* Problem to solve:
I'd like every line in the following listing that holds "mine" copied.

[Records provided]

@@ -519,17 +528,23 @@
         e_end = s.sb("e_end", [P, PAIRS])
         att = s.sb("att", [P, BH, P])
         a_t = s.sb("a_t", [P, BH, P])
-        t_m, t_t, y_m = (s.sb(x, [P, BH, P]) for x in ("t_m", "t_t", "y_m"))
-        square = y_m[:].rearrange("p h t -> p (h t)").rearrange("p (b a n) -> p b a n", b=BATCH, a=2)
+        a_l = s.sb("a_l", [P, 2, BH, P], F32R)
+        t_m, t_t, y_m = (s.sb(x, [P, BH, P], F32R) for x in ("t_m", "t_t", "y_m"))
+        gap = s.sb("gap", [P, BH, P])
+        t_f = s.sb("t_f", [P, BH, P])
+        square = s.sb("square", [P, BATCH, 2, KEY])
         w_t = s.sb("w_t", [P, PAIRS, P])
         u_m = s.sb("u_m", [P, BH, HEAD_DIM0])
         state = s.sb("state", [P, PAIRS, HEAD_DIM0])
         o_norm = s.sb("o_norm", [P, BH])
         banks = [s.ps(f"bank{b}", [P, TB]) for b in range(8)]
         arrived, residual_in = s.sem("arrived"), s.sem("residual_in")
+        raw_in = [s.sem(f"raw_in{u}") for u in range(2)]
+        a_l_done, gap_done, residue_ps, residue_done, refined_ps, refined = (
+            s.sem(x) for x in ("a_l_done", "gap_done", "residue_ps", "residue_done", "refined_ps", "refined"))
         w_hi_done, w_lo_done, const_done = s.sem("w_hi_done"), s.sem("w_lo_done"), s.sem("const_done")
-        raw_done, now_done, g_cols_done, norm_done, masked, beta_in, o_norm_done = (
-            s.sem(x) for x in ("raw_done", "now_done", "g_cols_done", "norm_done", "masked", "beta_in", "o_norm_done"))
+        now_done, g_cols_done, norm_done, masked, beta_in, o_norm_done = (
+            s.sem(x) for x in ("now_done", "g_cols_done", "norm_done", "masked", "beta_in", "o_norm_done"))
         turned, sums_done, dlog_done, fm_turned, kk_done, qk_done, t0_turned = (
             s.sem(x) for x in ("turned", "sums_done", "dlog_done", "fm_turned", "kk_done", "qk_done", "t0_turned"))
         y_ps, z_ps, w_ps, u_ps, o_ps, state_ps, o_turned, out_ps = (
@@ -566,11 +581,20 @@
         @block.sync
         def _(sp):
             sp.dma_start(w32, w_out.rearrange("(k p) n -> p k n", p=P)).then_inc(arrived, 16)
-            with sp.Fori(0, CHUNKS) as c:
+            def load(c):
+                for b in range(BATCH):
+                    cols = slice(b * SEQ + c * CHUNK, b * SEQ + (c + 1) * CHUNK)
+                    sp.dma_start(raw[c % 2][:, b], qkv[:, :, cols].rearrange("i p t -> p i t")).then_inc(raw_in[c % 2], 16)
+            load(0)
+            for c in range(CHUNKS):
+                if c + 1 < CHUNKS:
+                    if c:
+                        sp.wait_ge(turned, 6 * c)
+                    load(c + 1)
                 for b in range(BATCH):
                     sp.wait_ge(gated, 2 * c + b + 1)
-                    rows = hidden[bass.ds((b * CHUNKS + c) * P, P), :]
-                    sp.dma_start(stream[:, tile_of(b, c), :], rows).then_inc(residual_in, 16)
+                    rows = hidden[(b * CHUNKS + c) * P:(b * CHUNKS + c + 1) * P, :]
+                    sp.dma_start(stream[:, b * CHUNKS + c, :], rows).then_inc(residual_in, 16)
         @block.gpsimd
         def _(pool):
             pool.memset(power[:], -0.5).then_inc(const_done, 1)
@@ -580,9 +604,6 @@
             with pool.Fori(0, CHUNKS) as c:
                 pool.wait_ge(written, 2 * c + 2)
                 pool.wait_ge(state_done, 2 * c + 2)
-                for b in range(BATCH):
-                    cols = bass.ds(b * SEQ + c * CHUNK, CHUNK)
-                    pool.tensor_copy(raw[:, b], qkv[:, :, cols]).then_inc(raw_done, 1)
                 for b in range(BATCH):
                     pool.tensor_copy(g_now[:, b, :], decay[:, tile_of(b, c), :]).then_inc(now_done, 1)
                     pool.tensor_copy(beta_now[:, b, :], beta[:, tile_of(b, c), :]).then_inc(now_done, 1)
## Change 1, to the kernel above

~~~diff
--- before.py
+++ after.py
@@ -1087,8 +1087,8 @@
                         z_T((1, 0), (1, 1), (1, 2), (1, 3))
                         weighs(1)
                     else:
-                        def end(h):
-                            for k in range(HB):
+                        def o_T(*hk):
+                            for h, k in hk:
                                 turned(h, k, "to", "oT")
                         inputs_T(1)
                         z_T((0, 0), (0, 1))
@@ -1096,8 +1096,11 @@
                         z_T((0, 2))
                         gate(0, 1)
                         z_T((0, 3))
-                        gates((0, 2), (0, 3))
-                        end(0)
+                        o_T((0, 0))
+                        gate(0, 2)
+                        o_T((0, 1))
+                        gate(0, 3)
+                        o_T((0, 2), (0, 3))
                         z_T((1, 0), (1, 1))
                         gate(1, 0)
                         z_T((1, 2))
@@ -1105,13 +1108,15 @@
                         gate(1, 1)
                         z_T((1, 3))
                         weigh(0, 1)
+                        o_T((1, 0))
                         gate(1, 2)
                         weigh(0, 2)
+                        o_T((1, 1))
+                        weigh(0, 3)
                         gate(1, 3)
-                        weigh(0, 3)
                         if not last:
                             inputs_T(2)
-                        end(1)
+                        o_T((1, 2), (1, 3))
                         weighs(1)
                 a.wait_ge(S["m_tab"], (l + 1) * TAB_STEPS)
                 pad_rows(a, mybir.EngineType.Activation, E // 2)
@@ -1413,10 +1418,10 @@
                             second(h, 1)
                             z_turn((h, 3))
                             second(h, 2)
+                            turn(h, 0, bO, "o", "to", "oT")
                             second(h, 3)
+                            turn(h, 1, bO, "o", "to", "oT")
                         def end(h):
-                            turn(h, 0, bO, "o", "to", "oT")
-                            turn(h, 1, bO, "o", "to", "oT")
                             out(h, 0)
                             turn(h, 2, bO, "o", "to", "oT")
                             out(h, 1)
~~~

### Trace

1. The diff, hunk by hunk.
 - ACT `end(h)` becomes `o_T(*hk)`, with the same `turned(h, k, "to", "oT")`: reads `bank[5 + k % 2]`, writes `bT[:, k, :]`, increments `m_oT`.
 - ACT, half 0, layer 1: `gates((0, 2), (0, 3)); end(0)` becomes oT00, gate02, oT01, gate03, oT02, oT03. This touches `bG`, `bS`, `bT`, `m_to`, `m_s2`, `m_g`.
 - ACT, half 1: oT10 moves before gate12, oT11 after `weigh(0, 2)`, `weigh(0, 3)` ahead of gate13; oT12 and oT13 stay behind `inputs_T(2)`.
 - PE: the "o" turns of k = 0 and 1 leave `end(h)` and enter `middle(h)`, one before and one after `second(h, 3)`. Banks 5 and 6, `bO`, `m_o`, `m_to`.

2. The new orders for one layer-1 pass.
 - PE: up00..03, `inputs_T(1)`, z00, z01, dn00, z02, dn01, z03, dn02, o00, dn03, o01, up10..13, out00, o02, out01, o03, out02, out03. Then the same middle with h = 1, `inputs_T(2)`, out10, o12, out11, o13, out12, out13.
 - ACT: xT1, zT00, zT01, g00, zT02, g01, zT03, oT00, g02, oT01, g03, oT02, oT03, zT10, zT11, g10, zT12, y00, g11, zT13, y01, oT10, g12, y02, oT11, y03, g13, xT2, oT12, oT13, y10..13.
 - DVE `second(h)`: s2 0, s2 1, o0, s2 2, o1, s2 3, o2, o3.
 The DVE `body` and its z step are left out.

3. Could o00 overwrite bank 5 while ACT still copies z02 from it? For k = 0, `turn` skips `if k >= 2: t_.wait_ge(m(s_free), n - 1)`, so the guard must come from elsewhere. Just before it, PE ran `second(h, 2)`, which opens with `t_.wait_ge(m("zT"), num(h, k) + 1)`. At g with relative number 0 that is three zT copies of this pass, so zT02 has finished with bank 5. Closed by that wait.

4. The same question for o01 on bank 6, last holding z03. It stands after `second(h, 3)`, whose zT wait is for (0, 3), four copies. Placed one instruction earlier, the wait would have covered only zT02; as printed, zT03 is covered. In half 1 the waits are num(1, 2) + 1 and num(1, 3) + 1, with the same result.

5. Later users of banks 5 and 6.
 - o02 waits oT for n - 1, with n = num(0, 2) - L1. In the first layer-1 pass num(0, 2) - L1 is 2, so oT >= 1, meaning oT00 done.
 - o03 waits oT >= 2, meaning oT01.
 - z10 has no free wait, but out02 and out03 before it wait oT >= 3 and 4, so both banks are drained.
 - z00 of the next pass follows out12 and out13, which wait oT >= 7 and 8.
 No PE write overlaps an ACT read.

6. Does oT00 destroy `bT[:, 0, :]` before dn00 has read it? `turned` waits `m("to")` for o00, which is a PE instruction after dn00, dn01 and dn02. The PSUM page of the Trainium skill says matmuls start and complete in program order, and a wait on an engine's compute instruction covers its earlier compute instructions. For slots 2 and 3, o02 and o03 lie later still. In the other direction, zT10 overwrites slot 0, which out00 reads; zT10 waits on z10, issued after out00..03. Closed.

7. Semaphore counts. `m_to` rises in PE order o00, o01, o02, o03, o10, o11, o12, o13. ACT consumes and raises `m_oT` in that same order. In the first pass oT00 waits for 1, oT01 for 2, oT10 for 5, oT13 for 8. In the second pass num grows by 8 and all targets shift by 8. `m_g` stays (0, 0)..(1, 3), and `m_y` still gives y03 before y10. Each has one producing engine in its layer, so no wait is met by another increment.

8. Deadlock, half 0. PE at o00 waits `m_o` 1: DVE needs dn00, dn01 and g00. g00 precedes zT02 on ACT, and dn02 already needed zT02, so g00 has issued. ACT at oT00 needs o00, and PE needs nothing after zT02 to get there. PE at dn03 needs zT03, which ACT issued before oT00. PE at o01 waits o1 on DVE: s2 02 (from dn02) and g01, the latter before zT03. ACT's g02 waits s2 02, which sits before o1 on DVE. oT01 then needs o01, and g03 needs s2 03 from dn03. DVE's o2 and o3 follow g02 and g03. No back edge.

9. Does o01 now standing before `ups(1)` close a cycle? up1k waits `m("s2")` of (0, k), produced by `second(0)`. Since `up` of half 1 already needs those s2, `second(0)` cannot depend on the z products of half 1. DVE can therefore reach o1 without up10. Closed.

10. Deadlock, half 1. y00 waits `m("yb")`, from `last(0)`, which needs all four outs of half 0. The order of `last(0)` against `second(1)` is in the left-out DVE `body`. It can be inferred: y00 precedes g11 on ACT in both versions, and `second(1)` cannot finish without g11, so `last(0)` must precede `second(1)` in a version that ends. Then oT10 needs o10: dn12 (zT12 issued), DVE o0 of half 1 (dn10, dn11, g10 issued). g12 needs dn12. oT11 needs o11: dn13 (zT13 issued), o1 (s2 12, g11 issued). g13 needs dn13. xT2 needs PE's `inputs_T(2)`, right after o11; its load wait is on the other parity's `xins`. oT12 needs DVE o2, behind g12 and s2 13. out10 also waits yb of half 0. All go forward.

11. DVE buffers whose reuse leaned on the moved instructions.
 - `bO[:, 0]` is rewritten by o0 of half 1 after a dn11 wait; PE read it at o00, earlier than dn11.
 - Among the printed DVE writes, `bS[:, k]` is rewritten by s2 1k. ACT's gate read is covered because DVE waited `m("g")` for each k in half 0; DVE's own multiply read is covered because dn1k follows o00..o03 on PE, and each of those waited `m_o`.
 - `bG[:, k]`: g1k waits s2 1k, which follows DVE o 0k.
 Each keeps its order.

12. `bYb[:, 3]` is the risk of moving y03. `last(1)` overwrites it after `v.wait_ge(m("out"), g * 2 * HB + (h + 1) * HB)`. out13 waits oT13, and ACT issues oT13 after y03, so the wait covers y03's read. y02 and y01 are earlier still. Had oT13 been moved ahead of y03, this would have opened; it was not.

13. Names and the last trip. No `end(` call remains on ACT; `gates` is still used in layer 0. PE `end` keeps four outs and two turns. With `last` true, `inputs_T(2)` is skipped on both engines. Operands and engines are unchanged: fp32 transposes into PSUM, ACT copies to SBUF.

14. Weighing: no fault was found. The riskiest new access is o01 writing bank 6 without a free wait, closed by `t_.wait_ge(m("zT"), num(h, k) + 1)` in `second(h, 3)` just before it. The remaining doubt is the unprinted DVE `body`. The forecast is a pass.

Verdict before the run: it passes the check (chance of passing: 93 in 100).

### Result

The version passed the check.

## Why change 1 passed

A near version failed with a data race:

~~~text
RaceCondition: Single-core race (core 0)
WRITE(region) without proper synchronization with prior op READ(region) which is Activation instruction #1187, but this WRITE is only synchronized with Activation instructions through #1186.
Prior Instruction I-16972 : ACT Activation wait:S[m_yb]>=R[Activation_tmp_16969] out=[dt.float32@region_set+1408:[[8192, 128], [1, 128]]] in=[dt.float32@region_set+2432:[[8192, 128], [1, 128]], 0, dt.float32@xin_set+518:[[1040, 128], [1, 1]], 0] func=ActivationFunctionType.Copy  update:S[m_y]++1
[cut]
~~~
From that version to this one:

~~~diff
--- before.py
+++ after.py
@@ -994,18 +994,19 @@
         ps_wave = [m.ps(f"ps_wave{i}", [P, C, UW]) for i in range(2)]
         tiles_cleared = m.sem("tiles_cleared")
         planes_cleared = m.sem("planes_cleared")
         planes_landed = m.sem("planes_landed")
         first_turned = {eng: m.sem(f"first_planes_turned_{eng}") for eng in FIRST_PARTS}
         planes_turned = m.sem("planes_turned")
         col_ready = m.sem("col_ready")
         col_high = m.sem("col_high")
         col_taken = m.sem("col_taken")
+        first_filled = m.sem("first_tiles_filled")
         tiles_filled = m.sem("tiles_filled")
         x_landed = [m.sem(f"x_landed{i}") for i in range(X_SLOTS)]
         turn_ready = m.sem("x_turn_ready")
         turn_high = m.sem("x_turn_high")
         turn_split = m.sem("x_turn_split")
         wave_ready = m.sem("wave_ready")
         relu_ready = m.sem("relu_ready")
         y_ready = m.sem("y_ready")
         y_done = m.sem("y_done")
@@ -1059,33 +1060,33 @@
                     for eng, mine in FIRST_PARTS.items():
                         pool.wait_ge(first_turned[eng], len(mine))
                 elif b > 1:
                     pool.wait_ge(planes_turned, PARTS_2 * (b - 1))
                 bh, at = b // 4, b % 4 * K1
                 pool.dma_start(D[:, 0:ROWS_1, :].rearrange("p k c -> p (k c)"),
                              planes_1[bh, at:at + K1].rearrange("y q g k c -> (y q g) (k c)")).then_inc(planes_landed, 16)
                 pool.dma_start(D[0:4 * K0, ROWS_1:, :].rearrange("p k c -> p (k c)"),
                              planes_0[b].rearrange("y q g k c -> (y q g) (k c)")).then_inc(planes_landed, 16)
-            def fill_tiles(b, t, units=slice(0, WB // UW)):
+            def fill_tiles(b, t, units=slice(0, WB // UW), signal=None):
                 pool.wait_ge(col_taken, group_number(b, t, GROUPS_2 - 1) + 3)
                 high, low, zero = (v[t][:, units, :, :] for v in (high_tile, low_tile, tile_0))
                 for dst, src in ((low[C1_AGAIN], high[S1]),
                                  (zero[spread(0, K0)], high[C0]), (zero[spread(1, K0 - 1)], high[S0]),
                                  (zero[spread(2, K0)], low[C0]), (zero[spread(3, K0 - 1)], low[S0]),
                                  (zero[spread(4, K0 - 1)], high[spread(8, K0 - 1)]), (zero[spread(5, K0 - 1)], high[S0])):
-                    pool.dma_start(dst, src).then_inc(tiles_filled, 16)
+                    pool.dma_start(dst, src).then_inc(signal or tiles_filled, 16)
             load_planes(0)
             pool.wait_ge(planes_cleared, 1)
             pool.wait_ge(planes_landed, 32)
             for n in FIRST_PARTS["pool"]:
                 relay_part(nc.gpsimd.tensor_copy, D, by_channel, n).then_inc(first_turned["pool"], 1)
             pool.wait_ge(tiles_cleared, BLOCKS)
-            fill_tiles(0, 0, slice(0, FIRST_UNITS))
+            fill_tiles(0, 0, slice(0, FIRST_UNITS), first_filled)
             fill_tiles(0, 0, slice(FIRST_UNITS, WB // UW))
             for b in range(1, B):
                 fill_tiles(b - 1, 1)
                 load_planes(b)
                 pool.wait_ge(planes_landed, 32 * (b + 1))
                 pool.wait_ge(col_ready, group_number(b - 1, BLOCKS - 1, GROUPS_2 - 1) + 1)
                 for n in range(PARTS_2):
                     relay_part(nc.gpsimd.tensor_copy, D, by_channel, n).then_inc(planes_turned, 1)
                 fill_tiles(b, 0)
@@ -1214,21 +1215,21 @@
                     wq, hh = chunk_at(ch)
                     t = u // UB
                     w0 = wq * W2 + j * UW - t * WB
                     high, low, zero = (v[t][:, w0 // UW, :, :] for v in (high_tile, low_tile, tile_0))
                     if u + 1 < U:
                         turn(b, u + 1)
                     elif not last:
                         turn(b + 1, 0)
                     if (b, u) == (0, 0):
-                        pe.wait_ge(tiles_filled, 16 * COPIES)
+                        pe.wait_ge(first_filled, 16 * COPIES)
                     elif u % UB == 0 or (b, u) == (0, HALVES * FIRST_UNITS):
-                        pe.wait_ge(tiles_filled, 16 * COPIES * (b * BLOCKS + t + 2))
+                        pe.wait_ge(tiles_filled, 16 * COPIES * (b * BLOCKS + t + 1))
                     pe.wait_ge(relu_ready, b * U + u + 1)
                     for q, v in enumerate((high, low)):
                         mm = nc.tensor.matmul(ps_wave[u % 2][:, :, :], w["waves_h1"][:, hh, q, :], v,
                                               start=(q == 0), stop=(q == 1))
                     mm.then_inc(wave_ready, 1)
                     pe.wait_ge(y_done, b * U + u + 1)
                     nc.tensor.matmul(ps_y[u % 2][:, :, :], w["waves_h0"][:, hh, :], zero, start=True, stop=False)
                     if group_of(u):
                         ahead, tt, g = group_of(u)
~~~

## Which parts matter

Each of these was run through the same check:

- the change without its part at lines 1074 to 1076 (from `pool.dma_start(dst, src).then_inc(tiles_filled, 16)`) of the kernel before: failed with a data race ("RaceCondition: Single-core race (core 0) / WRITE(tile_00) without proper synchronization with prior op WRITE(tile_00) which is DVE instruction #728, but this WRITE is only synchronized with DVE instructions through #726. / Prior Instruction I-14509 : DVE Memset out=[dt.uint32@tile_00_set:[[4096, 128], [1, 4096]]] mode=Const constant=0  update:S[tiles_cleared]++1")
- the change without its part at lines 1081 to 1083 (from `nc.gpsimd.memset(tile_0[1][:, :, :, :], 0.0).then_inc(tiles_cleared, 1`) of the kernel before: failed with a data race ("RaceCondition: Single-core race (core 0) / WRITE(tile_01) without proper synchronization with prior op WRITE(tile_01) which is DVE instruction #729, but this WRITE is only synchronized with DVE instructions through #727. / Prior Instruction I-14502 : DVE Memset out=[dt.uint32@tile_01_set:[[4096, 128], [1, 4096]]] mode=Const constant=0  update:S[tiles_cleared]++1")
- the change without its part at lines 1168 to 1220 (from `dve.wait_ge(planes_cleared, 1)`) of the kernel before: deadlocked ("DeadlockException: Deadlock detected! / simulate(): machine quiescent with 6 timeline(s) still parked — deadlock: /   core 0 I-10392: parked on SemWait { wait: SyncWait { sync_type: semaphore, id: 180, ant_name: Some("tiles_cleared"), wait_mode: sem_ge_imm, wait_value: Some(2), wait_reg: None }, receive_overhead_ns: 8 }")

[/Records provided]

* Your solution:
                     for eng, mine in FIRST_PARTS.items():
                         pool.wait_ge(first_turned[eng], len(mine))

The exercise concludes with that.